How was the Repository created?
The repository is made up of metadata on scientific and patent publications published anywhere in the world that make reference to the Bahamas. The data is provided through the Lens Scholarly and Patent APIs. The Lens is an open access database that aggregates metadata on scientific publications from OpenAlex (the replacement for Open Academic Graph), Crossref and PubMed as well as full text publications from core.ac.uk. Researchers at Universities and non-profits can sign up for a free account (recommended).
The data that is retrieved from the API passes through a machine learning model that has been trained to identify taxonomic, common names, viruses, uninomial names, country names, locations and habitats. The taxonomic data is joined to the GBIF taxonomy and the geolocation data to geonames for The Bahamas. The taxonomic and common name capture is good. Virus capture is less good because of the diversity of forms of these names. country names and population centre names (labelled GPE for Geopolitical Entities) are pretty good but location names tend to produce false positives (because multiple places may share the same name). We are working to improve this. The machine learning is handled by a medium sized vector model created in spaCy that is trained on over 800,000 texts. We then create a smaller country model that is adapted for place names and other names in The Bahamas. Suggestions on specific names to include for The Bahamas are welcome.
What issues do I need to know about?
- The data is limited to publications and patents that mention The Bahamas somewhere in the text. This raises two issues:
It will only capture publications that mention The Bahamas (in metadata mainly) and nothing else. For example, a publication on Lemon Sharks that does not mention The Bahamas will not be captured.
The reference to The Bahamas may appear for a variety of reasons and could be a passing reference or a mention in the bibliography. That is, not all publications will be directly about The Bahamas although they will mention The Bahamas. This is true for the literature and is particularly true for patent data where mentions to a country can appear for quite random reasons.
Patent documents that refer to species often refer to lots of species. Species will often be model organisms, or pests or disease vectors that are widely distributed. In some cases species will not be recorded in The Bahamas and the country will be mentioned for other reasons. We do our best to narrow down the data by providing filters for common model organisms and species that are recorded with occurrence records in the Global Biodiversity Information Facility (GBIF)
Taxonomic names and common names are not harmonized yet, so Lemon shark and Negaprion brevirostris appear separately in the results.
Author, Inventor, Affiliation and Applicant names are not yet fully harmonised (although patent applicant names have been partly cleaned). This means that the name of an author may appear in more than one place with slight variations. Be aware that for common person names such as John Smith distinct persons may be lumped together (and are called lumps) for that reason. These issues will be addressed in future releases.
Schema
The scientific literature and patent datasets are split into a set of tables.
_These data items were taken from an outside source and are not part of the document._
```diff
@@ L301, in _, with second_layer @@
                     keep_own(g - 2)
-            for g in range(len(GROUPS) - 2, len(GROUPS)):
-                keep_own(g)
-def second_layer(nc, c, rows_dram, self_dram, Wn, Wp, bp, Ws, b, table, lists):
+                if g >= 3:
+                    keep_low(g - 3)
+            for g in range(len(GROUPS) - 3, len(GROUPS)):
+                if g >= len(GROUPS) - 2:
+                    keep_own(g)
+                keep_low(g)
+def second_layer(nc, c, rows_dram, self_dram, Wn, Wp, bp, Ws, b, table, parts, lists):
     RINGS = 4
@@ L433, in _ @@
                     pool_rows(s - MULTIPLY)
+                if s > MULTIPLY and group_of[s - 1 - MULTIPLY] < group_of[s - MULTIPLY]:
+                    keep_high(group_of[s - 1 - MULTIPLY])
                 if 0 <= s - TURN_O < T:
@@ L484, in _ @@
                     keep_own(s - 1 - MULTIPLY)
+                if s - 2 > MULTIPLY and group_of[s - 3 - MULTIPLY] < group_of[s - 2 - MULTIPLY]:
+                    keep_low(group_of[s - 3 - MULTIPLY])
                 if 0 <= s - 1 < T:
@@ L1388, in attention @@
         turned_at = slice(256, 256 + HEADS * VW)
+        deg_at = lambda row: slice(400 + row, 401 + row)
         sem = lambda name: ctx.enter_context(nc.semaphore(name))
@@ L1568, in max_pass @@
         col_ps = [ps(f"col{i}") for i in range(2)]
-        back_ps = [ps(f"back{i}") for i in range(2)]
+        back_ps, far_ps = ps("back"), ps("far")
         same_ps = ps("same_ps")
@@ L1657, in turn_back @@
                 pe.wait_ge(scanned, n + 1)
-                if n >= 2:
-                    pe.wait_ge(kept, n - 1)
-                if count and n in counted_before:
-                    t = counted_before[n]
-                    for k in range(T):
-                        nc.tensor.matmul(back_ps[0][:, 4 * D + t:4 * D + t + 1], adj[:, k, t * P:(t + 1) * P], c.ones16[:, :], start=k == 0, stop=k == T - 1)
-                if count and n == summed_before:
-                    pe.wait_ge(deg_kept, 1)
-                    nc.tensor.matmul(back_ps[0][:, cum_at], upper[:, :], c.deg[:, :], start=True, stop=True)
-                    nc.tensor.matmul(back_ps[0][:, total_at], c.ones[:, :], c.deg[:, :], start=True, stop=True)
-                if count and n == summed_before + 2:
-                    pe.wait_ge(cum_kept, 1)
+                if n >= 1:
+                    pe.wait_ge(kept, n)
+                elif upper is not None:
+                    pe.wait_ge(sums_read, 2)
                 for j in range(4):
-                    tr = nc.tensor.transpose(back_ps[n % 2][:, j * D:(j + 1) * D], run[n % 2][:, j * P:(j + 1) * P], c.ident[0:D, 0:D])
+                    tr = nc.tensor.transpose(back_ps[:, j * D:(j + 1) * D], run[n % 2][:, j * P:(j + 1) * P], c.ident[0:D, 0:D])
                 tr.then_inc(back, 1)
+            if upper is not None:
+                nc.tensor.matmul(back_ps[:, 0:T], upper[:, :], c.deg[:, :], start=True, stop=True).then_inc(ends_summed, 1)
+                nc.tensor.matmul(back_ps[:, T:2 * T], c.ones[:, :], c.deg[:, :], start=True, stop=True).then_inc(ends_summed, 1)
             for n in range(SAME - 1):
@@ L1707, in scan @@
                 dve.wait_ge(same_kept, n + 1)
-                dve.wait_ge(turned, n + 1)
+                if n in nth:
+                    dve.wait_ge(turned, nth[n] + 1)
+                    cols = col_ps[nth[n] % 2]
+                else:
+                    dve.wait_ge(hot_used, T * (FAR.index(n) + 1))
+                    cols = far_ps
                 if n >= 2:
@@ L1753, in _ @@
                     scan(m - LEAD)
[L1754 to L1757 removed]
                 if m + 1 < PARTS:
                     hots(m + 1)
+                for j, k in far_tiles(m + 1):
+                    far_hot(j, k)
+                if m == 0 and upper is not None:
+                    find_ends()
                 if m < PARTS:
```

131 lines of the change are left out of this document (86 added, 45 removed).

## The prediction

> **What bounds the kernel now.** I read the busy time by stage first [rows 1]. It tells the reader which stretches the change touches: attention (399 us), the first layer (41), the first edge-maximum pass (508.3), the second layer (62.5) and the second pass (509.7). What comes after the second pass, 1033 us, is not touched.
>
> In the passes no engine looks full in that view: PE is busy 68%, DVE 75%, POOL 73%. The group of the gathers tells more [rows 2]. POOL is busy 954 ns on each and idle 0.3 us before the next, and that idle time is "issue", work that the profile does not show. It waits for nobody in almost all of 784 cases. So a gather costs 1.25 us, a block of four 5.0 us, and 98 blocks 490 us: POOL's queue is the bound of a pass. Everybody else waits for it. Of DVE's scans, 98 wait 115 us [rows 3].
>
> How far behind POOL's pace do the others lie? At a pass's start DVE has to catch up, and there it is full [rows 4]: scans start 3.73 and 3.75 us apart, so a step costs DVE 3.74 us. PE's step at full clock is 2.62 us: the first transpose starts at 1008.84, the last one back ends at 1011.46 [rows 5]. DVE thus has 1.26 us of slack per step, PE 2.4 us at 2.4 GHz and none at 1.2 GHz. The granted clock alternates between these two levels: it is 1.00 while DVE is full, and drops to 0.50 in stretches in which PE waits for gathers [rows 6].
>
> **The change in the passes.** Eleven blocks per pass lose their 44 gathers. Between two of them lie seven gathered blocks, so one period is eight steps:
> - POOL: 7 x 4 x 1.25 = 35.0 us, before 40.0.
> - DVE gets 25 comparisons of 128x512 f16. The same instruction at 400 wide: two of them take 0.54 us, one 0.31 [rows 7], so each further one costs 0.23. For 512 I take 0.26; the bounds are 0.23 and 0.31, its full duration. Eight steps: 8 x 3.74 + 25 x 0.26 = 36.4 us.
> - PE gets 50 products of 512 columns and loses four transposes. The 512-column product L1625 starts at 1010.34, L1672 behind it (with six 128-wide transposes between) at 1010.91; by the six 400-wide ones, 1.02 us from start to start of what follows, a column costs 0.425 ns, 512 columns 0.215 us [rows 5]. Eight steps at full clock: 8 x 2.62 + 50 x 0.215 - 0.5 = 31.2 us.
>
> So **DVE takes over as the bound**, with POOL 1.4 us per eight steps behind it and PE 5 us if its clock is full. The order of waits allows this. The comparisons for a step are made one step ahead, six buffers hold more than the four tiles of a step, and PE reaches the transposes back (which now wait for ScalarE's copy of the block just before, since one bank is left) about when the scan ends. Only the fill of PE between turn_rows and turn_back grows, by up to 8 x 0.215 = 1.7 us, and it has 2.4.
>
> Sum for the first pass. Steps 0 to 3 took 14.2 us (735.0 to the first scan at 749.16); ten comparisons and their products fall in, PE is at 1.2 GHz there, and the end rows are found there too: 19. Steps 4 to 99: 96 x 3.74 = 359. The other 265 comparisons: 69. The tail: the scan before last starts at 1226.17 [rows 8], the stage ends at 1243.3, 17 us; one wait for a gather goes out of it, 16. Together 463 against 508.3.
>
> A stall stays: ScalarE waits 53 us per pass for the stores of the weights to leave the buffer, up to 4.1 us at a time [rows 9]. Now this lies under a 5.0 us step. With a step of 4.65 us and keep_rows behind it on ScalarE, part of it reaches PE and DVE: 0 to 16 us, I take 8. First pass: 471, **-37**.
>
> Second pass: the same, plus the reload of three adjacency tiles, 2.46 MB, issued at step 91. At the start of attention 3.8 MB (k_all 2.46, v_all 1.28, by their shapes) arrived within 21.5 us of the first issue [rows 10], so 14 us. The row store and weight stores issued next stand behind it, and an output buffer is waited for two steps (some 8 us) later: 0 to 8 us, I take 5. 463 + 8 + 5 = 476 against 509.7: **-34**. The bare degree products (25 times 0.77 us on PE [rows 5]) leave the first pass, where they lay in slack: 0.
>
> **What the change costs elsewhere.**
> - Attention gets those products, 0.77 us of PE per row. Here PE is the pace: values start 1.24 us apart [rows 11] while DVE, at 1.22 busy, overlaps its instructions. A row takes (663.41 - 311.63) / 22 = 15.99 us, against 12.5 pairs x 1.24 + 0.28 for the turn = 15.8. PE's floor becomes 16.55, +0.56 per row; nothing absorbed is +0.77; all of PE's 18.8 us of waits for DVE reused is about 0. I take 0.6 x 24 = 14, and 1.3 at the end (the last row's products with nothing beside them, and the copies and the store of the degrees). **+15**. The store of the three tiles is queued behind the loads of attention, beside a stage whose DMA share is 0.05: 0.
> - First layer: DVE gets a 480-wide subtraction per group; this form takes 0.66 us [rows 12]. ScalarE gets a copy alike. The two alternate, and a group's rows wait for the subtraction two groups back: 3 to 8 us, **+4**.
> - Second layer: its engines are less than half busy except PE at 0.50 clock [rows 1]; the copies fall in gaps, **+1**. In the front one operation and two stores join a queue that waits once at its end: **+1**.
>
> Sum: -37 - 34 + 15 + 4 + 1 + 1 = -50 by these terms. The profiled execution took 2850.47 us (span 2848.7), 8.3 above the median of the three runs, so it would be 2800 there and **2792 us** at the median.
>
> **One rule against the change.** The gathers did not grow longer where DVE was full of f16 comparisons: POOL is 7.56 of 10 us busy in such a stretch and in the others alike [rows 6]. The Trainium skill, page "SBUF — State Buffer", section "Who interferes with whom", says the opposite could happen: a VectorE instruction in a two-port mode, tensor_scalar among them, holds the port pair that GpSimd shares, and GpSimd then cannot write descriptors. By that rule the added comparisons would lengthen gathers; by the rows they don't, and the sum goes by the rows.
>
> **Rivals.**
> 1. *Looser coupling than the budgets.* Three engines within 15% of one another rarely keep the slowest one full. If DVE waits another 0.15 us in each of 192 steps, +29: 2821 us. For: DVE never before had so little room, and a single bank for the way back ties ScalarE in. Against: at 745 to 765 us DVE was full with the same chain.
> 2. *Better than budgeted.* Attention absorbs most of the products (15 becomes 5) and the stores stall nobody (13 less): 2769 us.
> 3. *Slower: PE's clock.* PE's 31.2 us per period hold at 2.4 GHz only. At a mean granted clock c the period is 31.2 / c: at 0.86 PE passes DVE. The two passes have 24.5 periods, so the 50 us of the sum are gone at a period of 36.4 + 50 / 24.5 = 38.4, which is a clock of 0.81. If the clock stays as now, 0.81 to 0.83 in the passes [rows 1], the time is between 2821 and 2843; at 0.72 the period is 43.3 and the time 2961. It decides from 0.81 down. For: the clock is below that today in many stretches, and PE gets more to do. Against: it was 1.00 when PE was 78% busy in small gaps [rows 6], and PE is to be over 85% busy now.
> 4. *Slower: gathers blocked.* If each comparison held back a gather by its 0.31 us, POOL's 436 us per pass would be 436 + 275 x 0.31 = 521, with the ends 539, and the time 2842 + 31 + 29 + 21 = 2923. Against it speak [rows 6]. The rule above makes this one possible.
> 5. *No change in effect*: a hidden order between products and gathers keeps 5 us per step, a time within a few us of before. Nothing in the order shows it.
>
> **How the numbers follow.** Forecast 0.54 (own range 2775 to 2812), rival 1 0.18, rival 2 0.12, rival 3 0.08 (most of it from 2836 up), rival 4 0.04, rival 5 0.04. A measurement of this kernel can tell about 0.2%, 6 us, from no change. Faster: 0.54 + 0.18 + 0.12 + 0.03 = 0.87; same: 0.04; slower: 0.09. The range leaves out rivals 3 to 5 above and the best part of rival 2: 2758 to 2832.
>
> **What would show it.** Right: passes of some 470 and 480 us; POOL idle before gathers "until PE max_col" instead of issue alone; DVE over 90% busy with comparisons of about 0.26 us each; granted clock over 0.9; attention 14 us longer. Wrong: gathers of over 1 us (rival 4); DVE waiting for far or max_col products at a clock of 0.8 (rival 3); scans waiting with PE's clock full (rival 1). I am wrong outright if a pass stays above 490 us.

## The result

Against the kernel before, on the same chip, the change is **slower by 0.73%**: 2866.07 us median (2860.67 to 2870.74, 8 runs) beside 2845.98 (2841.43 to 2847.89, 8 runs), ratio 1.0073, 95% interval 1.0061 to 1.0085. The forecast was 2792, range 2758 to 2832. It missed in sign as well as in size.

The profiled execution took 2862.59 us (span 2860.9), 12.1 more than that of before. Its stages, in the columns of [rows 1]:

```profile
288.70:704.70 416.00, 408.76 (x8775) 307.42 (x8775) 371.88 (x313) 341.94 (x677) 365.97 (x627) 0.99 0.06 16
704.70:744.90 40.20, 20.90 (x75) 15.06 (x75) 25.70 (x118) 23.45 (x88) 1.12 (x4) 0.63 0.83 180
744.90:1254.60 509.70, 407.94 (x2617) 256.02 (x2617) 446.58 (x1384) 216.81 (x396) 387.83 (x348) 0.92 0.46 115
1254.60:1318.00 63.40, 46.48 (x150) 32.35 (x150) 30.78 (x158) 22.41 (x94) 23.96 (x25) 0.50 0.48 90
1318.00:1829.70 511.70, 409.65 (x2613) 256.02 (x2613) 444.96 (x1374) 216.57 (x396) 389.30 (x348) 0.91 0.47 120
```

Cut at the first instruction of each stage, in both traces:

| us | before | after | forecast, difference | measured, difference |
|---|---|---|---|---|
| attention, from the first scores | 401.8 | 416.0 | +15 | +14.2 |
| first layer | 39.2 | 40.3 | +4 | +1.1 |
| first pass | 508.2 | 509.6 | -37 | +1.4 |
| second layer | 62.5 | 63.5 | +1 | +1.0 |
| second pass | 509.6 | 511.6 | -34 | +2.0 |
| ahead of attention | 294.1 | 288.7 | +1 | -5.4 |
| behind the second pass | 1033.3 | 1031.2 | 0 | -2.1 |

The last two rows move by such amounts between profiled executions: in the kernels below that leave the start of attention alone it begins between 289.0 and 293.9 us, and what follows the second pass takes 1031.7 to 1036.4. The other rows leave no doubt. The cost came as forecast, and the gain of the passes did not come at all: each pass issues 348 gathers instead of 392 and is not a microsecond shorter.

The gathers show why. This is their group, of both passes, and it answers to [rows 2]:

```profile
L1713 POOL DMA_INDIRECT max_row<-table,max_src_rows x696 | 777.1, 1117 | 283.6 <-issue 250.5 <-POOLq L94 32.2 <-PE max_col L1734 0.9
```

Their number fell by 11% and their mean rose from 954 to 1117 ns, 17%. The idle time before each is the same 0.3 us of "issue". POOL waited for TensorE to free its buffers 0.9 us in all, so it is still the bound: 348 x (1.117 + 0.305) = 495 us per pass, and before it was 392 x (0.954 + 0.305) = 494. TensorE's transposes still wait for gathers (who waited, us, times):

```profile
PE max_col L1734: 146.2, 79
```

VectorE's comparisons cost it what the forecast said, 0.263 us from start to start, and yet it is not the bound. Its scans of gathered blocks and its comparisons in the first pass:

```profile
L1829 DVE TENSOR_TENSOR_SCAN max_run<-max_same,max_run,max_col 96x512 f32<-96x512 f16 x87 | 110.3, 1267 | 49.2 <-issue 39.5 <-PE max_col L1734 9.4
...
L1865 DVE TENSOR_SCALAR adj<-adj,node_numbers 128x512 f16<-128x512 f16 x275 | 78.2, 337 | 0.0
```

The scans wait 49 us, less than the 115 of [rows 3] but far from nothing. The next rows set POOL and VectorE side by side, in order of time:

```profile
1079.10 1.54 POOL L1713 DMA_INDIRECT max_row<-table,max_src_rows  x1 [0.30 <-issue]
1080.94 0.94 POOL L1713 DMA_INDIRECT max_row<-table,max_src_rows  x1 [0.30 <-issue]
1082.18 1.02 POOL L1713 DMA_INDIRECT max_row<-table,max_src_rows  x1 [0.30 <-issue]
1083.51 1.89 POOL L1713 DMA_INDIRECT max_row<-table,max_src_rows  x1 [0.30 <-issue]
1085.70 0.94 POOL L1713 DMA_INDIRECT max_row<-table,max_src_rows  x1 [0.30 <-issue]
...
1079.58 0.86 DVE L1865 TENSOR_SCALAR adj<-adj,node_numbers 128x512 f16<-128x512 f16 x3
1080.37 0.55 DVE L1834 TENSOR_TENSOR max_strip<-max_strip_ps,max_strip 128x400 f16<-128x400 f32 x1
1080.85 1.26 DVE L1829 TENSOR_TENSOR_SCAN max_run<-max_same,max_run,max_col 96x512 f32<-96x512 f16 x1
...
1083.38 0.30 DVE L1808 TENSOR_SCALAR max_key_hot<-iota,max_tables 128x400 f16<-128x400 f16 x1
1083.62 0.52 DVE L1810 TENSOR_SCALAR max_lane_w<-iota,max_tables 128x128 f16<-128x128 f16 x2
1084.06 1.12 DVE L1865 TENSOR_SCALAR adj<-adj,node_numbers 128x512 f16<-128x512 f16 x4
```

Tables can be joined using the lens_id field. Typically you will want inner joins or left joins. In Tableau the tables are left_joined on the lens id with the following schema. Core is the core dataset. The same approach is taken with the patent data.
What are the update plans?
- We intend to move to periodically refresh the data. However, it is unclear that it is possible to automate the update to the Tableau dashboards and we may look at other approaches.
How do I contribute?
If you have suggestions or think that something is missing or wrong please raise an issue on the GitHub repository.